‘Argo’: La tensión hecha película

Las críticas de Óscar M.: Argo
Las películas “basadas en hechos reales” (que parecen ser un subgénero dentro del cine) no suelen contar con mi beneplácito, es muy arriesgado que una historia con base real quede realista en pantalla.
Y es algo que puede resultar irónico, pero los guiones de este tipo de producciones suelen ir por caminos sensibleros y efectistas o, por el contrario, los guionistas caen en el error de magnificar todo lo sucedido, hasta convertirlo en un relato de ciencia-ficción.

Argo esquiva con bastante soltura ambas posibilidades y se establece como una de las mejores películas con base real que se hayan podido ver. Recurre hábilmente a imágenes de archivo, que intercala con el metraje ficticio, y reproduce escenas con una verosimilitud destacable.
Esta fidelidad a los acontecimientos, personajes, situaciones y lugares eleva la calidad de la película, introduciendo al espectador en una historia que acaba por engullirlo y mantenerlo en tensión durante la mayor parte de la duración de la misma.
Tras una extensa introducción histórica (tan necesaria como realista, a pesar de los destacados errores en los nombres de los personajes), la apabullante escena inicial es desconcertante y agobiante, como la propia situación que recrea, lo cual da pistas al espectador de por dónde va a desarrollarse el guión.
Sobre todo hay que destacar el desmesurado trabajo de producción, ambientación y montaje, resultando absolutamente creíbles los decorados y la caracterización de los personajes, reforzando el trabajo de los actores, su credibilidad y realismo en pantalla, que llega hasta el límite de cambiar el logo de Warner Bros.

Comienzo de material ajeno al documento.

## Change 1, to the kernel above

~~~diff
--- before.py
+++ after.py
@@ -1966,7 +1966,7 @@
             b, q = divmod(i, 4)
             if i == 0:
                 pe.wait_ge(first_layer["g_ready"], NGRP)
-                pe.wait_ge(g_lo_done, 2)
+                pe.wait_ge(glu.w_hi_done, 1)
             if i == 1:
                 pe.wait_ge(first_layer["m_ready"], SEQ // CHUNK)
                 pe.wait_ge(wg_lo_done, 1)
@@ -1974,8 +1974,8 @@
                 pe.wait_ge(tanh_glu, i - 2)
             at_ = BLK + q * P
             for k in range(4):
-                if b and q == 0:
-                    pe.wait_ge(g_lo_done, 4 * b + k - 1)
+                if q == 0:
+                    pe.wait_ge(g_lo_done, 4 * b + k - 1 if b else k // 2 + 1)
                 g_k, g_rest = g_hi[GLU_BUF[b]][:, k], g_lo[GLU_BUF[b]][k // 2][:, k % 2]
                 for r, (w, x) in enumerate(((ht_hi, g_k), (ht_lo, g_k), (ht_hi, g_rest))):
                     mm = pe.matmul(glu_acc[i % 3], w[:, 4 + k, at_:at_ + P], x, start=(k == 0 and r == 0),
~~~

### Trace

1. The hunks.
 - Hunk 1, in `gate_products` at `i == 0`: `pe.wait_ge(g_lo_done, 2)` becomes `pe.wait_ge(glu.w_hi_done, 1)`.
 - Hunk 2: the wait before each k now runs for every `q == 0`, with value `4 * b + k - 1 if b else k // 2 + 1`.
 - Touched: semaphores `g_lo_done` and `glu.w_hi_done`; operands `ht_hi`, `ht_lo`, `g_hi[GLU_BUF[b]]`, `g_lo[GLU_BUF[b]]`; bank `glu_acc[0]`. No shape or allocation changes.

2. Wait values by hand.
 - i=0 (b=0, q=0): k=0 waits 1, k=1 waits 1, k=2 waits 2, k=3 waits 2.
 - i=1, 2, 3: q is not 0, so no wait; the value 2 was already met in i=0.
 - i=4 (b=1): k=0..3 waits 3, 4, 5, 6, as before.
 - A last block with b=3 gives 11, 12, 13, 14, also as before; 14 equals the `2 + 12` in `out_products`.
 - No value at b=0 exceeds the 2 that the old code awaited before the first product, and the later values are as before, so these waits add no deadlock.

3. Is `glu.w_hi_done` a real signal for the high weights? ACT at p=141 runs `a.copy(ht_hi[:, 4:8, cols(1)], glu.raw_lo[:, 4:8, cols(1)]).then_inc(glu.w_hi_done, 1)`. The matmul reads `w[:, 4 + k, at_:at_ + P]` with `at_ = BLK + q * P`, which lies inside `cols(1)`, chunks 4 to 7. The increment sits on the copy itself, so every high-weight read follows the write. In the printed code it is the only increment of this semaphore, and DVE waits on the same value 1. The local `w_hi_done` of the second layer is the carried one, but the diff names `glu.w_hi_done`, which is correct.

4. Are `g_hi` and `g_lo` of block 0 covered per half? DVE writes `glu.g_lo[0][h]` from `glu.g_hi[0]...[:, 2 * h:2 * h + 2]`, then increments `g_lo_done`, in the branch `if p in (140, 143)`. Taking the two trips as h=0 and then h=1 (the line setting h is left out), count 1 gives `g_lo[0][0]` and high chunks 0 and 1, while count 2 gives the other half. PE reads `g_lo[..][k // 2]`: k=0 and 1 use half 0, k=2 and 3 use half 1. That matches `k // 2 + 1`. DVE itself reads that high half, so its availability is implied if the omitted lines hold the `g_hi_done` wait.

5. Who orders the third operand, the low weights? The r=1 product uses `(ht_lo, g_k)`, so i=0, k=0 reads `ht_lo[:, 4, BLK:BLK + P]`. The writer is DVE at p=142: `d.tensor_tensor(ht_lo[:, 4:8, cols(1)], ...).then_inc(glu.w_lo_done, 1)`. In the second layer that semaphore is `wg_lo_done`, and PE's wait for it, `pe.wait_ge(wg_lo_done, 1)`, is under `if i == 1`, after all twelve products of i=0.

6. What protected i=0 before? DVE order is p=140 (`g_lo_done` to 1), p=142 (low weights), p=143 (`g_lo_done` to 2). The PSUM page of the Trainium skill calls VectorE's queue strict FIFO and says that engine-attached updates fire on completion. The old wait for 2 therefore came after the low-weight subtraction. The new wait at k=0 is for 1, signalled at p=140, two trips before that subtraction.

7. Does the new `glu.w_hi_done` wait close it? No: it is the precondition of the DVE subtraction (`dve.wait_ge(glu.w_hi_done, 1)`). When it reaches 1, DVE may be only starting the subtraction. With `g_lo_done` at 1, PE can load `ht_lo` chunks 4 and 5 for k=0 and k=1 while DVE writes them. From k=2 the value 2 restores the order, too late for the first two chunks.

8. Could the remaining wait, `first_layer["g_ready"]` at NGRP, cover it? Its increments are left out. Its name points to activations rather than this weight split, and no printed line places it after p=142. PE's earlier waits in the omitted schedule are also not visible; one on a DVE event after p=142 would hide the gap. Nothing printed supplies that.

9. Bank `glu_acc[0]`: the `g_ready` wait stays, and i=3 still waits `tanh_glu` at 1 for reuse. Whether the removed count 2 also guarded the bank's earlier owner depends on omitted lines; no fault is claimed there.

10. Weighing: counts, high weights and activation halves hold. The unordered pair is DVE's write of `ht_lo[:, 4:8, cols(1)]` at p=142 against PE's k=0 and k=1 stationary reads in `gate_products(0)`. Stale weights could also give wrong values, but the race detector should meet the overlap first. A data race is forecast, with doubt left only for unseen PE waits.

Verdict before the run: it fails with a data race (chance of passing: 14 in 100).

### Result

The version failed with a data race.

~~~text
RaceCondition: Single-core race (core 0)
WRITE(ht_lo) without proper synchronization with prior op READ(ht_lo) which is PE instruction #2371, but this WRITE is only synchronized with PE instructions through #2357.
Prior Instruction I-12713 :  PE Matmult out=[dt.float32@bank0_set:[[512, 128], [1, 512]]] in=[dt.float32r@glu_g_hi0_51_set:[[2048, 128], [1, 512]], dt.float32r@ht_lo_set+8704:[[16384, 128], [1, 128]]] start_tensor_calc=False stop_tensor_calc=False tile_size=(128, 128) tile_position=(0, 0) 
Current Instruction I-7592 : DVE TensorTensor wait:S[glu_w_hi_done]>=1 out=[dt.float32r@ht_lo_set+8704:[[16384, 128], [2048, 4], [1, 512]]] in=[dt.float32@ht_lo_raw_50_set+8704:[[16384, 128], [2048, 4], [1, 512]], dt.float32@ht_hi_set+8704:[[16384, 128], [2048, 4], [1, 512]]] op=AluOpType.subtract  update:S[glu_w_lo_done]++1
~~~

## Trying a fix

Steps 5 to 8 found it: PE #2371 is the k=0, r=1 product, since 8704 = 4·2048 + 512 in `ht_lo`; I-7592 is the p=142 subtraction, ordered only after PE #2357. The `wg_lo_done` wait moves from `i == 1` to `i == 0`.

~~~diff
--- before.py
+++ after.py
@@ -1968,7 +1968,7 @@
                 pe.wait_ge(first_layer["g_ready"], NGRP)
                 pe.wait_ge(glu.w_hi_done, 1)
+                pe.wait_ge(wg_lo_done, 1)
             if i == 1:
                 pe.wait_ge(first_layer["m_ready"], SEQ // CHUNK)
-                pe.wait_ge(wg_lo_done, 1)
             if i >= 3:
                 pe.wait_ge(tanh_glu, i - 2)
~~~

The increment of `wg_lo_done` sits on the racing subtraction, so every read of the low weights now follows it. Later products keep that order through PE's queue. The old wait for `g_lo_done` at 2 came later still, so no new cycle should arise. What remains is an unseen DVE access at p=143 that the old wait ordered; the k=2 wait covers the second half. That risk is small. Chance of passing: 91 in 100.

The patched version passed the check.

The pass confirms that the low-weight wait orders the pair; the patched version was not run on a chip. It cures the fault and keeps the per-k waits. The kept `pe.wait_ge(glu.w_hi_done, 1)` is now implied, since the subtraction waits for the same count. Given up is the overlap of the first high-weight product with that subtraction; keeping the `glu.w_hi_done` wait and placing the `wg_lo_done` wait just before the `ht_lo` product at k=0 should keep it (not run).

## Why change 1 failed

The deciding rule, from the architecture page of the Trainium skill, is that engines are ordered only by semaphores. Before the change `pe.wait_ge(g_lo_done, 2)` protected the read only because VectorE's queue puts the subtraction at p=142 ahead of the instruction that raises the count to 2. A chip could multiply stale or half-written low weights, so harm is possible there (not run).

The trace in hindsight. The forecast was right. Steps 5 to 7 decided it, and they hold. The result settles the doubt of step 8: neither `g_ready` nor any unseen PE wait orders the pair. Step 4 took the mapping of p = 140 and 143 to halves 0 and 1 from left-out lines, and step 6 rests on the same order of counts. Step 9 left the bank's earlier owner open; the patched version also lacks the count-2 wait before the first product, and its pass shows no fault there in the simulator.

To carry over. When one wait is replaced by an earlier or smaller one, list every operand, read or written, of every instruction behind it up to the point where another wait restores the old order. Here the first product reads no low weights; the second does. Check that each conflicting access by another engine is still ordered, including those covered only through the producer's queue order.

Ben Affleck ha sabido transmitir magistralmente la angustia y el desasosiego de los personajes a través de escenas sencillas (de diálogo o de acción) y sin recurrir a situaciones manidas con pistolas apuntando a cabezas o explosiones de por medio.
El guión se permite el lujo de criticar el sistema político americano y, muy de pasada, el sistema de producción de películas de Hollywood, usando divertidos golpes de efecto cómicos (incluido el propio cartel de Hollywood, fielmente destruido) relaja la tensión entra algunas escenas que harán que el espectador contenga hasta la respiración.

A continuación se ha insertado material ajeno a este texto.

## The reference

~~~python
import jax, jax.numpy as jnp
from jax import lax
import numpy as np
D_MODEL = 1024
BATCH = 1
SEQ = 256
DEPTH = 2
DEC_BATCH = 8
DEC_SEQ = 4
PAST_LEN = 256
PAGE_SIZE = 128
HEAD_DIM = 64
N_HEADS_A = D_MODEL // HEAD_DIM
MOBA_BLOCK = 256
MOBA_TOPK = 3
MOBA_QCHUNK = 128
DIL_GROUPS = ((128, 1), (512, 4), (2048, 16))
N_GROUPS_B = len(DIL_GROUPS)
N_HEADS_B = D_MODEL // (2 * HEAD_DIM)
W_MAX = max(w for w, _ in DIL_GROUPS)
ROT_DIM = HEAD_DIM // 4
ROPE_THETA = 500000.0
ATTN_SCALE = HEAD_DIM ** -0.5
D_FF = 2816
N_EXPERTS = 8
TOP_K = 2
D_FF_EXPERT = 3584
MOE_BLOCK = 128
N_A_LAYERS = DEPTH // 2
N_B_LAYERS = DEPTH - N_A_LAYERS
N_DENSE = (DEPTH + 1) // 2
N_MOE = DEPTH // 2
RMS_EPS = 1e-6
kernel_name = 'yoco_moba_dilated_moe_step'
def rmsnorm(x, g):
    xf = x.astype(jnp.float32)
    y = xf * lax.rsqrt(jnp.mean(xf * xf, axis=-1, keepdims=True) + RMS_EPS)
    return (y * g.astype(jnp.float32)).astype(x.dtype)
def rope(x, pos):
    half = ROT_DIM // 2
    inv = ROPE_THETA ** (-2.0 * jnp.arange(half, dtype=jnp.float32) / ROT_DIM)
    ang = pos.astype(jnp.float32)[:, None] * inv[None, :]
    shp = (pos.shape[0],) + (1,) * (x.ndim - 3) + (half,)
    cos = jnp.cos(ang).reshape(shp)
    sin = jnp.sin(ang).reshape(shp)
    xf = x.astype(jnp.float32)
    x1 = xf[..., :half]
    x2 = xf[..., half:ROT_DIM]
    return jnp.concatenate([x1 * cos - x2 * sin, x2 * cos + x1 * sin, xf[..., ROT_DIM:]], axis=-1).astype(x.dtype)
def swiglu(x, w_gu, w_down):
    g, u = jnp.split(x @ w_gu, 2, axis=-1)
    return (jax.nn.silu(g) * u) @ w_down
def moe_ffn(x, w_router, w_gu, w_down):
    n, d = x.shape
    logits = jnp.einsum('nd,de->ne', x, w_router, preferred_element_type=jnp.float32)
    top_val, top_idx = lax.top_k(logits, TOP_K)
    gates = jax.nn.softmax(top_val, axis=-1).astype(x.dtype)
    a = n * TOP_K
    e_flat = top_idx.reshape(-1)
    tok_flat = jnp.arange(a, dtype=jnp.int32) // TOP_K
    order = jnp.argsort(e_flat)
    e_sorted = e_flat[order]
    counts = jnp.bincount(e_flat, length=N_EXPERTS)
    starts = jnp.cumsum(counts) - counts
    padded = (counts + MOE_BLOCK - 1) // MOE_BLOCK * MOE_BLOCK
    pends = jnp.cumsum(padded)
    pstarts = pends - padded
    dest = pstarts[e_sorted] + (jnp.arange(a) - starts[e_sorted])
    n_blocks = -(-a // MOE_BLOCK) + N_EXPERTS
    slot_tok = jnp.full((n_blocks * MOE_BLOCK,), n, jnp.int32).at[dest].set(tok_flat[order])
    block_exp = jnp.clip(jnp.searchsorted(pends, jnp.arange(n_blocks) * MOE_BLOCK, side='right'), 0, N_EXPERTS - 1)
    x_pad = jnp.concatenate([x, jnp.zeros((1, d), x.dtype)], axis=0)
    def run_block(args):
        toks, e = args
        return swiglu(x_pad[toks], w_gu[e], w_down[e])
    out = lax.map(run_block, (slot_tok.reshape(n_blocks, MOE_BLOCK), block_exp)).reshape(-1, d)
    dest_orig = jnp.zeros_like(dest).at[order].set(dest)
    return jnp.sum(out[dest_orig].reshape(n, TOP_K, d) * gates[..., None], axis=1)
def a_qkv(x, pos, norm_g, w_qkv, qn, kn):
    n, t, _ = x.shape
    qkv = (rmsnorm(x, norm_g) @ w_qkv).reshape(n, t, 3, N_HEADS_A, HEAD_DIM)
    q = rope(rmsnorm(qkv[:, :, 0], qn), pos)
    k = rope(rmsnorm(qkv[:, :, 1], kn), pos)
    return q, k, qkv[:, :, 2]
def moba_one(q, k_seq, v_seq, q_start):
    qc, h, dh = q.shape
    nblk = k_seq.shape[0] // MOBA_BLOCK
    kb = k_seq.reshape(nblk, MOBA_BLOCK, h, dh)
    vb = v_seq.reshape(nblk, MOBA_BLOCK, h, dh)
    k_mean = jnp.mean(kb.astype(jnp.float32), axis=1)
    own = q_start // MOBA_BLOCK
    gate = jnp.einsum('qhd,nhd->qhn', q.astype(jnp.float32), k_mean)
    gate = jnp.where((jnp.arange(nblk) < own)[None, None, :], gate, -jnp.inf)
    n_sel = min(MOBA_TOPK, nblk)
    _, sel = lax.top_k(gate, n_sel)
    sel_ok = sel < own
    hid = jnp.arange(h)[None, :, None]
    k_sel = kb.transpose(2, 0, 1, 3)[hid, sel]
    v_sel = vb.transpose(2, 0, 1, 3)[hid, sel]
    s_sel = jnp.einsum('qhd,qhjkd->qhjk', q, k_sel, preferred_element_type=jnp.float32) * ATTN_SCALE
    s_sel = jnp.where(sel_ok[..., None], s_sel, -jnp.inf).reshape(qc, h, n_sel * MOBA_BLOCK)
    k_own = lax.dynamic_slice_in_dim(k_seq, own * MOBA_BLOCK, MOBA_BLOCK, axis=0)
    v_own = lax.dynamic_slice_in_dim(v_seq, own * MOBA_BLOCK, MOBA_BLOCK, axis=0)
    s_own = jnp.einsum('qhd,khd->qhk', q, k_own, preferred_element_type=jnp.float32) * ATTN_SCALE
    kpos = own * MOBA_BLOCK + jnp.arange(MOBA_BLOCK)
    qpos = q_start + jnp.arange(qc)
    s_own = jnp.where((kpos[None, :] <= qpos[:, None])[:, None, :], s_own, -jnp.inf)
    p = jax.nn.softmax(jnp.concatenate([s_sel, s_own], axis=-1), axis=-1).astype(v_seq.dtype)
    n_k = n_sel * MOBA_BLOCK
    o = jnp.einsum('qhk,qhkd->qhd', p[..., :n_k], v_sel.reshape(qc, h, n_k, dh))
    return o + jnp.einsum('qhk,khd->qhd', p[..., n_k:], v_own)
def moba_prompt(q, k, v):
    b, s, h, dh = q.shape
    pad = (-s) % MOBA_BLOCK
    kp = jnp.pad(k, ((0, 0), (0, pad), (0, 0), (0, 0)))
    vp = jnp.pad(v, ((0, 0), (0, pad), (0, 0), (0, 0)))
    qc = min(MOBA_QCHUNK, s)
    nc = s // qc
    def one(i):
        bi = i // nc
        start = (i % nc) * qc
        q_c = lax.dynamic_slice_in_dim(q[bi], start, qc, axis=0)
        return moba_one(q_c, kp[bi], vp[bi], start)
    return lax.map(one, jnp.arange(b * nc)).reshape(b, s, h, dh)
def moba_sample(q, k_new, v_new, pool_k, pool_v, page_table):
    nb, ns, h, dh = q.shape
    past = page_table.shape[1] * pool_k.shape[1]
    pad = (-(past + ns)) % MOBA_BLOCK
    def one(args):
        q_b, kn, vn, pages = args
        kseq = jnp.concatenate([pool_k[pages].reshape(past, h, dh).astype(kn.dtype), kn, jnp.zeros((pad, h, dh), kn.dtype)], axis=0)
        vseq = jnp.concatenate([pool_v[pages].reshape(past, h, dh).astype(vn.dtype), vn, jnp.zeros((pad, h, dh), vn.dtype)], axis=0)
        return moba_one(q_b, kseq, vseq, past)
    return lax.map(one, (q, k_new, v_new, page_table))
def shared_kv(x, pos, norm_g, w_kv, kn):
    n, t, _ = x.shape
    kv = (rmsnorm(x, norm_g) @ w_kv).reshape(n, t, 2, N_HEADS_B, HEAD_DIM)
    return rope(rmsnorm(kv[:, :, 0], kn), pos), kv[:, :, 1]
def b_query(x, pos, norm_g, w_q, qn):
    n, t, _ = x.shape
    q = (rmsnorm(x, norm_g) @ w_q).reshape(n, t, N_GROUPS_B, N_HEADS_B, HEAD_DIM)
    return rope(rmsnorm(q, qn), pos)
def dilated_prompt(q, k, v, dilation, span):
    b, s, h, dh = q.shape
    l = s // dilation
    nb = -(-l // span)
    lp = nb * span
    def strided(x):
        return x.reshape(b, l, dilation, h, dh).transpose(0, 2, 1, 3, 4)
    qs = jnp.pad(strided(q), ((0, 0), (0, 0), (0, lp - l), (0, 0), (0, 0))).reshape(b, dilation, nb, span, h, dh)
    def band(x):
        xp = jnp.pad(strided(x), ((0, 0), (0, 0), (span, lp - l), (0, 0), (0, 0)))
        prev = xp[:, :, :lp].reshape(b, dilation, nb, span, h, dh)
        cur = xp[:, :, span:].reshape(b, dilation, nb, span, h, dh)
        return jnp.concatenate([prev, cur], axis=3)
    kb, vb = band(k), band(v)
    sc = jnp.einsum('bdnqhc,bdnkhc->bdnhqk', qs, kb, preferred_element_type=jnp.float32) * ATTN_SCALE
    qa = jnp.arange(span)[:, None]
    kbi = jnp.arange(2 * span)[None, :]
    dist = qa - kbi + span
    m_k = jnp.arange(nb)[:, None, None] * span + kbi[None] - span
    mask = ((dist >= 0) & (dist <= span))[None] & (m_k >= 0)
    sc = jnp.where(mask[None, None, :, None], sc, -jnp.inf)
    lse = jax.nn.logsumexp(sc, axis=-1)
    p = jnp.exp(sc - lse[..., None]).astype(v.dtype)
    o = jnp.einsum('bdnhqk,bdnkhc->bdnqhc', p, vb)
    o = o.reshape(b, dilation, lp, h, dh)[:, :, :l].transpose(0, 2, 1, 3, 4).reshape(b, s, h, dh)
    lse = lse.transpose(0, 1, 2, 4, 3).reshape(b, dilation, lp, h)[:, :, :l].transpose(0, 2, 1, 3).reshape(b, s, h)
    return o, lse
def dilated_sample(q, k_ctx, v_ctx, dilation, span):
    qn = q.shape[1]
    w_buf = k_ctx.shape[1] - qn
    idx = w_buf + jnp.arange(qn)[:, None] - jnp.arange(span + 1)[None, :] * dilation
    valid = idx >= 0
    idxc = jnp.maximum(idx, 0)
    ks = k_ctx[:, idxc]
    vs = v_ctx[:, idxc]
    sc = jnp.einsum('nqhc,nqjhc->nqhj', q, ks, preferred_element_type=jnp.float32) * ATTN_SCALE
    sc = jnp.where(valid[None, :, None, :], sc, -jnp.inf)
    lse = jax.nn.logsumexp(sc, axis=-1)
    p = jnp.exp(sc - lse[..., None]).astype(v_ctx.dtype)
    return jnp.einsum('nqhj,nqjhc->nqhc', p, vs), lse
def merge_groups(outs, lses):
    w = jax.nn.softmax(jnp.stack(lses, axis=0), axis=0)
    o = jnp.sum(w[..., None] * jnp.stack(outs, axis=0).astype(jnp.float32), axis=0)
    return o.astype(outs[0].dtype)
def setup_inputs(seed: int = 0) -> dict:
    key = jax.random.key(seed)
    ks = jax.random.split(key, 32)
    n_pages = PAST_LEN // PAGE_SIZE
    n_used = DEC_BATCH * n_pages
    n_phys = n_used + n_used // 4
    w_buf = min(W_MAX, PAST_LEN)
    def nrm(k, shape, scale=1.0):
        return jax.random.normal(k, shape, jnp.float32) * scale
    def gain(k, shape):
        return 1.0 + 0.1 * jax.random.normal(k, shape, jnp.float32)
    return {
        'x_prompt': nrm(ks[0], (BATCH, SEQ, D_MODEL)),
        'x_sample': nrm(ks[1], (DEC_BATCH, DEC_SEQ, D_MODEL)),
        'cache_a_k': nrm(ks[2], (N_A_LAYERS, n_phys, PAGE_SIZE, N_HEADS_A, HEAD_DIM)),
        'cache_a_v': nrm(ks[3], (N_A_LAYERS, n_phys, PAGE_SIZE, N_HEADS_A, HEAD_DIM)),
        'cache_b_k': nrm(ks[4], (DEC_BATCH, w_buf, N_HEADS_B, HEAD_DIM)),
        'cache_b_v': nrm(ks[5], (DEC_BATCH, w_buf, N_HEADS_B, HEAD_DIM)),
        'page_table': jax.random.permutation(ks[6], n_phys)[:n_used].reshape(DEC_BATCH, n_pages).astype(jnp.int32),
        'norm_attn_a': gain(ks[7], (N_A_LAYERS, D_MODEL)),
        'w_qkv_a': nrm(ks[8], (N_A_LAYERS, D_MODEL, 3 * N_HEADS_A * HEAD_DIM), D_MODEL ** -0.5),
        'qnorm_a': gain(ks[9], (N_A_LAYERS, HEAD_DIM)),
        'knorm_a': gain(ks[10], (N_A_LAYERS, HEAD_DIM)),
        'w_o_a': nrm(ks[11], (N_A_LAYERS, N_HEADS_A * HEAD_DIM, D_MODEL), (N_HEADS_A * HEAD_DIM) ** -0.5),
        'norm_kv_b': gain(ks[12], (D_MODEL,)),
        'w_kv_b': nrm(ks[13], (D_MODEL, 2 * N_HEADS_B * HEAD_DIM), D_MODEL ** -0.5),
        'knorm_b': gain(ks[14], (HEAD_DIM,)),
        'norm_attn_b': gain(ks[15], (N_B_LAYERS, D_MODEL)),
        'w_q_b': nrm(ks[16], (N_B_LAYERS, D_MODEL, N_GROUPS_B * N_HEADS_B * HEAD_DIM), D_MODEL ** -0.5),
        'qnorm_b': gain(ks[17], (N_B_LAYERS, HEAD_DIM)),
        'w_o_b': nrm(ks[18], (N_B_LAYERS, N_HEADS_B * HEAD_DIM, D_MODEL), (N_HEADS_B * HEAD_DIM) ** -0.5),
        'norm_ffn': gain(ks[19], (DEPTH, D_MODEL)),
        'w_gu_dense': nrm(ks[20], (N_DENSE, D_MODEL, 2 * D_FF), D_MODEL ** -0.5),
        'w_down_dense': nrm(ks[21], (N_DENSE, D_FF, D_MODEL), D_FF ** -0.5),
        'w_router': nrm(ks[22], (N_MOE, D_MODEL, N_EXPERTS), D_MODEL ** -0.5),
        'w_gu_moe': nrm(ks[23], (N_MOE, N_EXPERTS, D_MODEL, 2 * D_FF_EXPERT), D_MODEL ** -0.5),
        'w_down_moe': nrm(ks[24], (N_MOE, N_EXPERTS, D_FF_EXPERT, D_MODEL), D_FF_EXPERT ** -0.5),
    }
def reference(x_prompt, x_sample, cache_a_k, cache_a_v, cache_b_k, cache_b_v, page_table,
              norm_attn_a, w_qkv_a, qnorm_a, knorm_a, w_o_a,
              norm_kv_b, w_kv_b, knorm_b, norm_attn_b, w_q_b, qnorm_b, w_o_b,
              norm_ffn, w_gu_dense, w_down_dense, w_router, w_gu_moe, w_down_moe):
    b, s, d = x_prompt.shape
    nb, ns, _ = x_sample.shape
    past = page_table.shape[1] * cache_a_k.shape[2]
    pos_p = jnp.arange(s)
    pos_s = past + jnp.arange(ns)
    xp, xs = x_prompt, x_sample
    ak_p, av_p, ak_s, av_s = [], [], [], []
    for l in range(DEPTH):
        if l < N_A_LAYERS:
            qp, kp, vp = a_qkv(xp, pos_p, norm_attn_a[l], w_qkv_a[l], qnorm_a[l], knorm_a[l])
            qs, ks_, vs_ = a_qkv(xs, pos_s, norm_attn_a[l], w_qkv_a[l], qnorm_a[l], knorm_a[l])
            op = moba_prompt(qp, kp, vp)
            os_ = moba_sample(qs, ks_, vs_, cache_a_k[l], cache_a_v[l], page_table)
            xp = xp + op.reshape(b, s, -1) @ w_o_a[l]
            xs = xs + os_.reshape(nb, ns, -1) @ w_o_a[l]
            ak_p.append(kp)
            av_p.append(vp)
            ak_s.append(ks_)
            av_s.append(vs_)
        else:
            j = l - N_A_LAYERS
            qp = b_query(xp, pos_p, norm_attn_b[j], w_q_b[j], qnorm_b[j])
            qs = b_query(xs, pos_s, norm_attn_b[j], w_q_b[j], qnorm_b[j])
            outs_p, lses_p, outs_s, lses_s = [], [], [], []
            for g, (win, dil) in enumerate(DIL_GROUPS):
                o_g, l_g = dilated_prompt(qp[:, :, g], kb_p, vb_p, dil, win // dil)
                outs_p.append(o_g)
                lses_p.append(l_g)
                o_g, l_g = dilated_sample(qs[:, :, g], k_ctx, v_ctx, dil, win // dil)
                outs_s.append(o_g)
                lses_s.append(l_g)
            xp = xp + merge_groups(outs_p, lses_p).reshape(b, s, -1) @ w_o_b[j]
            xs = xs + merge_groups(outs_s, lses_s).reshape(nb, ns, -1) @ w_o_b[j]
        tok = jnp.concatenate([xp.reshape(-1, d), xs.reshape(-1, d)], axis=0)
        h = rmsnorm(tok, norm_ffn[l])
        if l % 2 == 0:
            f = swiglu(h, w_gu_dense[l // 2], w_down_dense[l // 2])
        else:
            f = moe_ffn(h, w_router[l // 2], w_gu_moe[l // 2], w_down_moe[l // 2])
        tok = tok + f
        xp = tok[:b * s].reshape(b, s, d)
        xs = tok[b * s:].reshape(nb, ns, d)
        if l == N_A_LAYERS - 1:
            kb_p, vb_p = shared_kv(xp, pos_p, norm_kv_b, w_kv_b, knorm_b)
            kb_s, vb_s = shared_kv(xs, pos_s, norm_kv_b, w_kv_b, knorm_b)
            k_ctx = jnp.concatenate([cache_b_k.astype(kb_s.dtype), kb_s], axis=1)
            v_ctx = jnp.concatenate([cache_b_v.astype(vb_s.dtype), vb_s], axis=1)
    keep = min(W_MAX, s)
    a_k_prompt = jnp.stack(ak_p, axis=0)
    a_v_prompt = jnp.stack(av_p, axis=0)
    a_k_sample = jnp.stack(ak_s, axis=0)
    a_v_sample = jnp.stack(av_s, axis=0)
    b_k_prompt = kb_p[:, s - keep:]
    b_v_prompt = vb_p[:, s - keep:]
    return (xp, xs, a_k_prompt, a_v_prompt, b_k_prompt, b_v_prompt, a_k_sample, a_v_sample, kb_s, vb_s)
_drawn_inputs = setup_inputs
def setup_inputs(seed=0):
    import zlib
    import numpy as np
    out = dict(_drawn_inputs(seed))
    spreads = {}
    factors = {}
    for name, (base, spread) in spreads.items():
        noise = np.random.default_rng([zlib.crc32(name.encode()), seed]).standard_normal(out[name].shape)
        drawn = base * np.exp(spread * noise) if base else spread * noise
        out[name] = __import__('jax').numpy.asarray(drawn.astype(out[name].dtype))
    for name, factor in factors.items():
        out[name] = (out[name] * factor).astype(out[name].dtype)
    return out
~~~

Sin embargo, el tramo final (una vez concluida la historia) se convierte en un ejercicio de auto-onanismo americano (incluso se cometen errores poco fieles a la historia) y la película cae en la sensiblería incongruente, incoherente y poco apropiada dada la trayectoria de la película.
En los títulos de créditos finales hay una de cal y otra de arena: por una parte no falta, como en toda película “basada en hechos reales”, el aburrido (aunque evidentemente necesario) texto relatando el futuro de los personajes; por otra, la recopilación de fotografías reales de los personajes y las situaciones comparadas con los actores o las escenas mostradas en la película, realzando positivamente el trabajo de producción.

Argo no es apta para cardíacos o espectadores con la tensión alta, por tanto es buen cine por conseguir transmitir las sensaciones deseadas al público sin recurrir a artimañas y con un gran trabajo de actores y producción.